I may be just having a Friday moment but what are the tax implications of leaving a legacy to a grandchildren with an age contingency of 30. There are four grandchildren at present and a period of 23 - 30 years to pass before they attain this age. Clients are aged 59 and 60 at present so there is a chance the grandchildren will not reach this age contingency before their grandparents die. The overall estate is in excess of £2M. Any other general thoughts re this and the implications of leaving such a gift would be appreciated.

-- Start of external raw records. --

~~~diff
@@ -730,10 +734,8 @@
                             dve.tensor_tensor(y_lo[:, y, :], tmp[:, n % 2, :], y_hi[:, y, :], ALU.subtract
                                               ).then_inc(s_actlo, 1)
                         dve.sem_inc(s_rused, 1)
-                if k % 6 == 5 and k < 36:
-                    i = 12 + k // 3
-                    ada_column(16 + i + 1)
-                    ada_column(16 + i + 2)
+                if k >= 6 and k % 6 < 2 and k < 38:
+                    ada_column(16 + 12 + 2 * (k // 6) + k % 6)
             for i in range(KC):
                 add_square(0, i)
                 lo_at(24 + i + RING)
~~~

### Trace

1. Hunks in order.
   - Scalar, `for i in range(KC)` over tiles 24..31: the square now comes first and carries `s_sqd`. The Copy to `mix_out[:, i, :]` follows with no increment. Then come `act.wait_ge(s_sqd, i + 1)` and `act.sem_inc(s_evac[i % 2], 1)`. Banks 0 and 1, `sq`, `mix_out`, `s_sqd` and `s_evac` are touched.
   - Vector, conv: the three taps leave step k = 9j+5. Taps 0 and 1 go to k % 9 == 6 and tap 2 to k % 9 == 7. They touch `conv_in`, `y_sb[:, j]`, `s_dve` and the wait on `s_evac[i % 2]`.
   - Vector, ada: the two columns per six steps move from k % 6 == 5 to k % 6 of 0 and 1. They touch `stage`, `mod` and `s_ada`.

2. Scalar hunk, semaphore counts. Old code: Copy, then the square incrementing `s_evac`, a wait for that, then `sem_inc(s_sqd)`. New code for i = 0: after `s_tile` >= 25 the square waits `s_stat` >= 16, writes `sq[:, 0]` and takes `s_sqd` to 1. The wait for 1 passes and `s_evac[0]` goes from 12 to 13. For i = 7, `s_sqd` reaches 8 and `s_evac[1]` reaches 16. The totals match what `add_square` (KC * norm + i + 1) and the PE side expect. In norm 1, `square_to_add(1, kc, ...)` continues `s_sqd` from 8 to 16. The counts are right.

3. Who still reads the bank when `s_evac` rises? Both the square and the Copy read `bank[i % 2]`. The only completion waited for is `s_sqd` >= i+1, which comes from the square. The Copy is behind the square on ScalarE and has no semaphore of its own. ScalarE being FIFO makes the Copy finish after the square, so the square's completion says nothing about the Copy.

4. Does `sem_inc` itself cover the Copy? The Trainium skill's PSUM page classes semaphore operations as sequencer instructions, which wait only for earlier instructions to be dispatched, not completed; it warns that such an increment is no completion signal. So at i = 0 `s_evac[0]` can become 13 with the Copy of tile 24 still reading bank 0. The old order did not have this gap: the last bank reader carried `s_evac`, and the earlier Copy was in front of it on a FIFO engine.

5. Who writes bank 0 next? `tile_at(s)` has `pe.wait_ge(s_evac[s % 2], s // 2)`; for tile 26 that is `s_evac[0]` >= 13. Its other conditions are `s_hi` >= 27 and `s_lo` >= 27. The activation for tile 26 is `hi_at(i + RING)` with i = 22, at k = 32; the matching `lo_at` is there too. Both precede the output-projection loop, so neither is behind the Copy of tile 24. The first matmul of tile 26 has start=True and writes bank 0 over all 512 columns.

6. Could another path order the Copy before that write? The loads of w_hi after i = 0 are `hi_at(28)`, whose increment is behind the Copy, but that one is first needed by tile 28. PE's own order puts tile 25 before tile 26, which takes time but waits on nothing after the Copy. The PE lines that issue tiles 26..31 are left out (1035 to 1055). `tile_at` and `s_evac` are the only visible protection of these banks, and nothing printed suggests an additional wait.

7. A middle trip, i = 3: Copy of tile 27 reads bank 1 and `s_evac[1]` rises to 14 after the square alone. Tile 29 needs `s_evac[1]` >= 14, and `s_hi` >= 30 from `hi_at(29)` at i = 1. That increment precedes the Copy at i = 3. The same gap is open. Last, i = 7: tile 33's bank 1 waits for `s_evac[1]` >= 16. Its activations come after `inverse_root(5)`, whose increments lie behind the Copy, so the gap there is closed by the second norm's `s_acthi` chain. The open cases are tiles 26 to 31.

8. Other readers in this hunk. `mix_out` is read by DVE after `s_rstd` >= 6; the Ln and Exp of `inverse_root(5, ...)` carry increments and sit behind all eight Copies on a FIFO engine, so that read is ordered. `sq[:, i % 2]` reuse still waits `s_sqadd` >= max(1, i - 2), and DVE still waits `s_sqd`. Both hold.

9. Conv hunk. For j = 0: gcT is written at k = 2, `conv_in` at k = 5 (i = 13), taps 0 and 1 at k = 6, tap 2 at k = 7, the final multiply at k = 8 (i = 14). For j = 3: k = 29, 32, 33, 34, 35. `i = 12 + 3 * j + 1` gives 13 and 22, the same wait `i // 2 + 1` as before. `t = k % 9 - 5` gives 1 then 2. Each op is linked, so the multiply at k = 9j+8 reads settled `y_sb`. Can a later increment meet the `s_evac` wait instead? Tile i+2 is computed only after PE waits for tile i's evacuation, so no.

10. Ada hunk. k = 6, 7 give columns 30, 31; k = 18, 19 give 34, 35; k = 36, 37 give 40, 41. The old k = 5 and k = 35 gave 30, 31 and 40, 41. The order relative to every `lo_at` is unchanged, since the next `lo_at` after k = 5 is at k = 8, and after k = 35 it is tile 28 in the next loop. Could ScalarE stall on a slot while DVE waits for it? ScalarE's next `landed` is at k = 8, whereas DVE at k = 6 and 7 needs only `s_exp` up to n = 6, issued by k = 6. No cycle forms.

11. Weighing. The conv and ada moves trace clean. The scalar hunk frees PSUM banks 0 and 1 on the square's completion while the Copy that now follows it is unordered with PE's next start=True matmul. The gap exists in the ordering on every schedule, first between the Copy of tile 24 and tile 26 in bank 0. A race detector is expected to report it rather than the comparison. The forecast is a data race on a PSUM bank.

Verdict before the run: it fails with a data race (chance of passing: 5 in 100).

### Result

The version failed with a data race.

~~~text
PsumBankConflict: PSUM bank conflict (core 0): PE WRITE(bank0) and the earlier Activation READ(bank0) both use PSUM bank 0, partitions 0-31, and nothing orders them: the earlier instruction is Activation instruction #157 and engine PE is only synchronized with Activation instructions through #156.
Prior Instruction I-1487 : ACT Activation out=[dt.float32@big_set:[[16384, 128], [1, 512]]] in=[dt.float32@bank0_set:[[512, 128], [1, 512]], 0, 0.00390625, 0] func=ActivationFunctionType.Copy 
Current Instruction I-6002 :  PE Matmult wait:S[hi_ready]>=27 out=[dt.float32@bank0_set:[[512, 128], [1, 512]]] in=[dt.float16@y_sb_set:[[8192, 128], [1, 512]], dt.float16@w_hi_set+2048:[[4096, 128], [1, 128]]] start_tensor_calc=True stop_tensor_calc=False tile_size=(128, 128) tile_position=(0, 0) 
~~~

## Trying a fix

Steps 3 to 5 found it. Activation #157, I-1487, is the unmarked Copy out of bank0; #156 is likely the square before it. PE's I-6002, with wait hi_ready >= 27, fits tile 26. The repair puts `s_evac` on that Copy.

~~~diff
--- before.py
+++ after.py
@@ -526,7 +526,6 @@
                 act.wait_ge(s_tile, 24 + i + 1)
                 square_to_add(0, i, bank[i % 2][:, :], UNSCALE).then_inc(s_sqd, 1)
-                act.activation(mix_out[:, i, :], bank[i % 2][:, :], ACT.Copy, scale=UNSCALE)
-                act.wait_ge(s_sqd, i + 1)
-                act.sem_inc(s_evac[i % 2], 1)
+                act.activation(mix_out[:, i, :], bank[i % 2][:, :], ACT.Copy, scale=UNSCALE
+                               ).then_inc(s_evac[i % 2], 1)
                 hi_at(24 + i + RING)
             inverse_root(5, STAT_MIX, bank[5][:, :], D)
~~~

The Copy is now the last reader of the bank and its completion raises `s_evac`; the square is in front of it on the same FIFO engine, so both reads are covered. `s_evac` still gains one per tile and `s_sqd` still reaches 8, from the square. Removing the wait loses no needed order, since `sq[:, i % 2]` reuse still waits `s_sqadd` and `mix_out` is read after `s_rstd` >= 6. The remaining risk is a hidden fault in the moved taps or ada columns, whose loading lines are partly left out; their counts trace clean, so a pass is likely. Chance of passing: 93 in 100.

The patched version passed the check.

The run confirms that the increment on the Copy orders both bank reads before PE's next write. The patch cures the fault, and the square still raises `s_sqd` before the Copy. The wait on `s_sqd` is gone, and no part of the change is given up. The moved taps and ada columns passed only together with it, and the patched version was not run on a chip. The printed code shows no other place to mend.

I was going to suggest that rather than leaving four separate gifts, they put say £200,000 into a discretionary trust instead to provide more flexibility but my understanding is that tax implications would be the same.
As you say, the IHT implications would be the same as for a discretionary trust in that it would be a relevant property trust from the date of death (as opposed to an 18-25 trust which would only be relevant property from the date the beneficiary reaches 18).
Alternatively, the grandchildren could be given an immediate life interest. The Trusts ould then be IPDIs.
Simon Northcott
How would that benefit the grandchildren as the idea is that they do not benefit until they are 30. If it was an IPDI, wouldn’t they be entitled to the income immediately regardless of their age and not entitled to the capital unless the trustees are given power to advance it?
Thanks
There would be no 10 IHT charges on the payment if capital and income would not be subject to the trust rate of tax.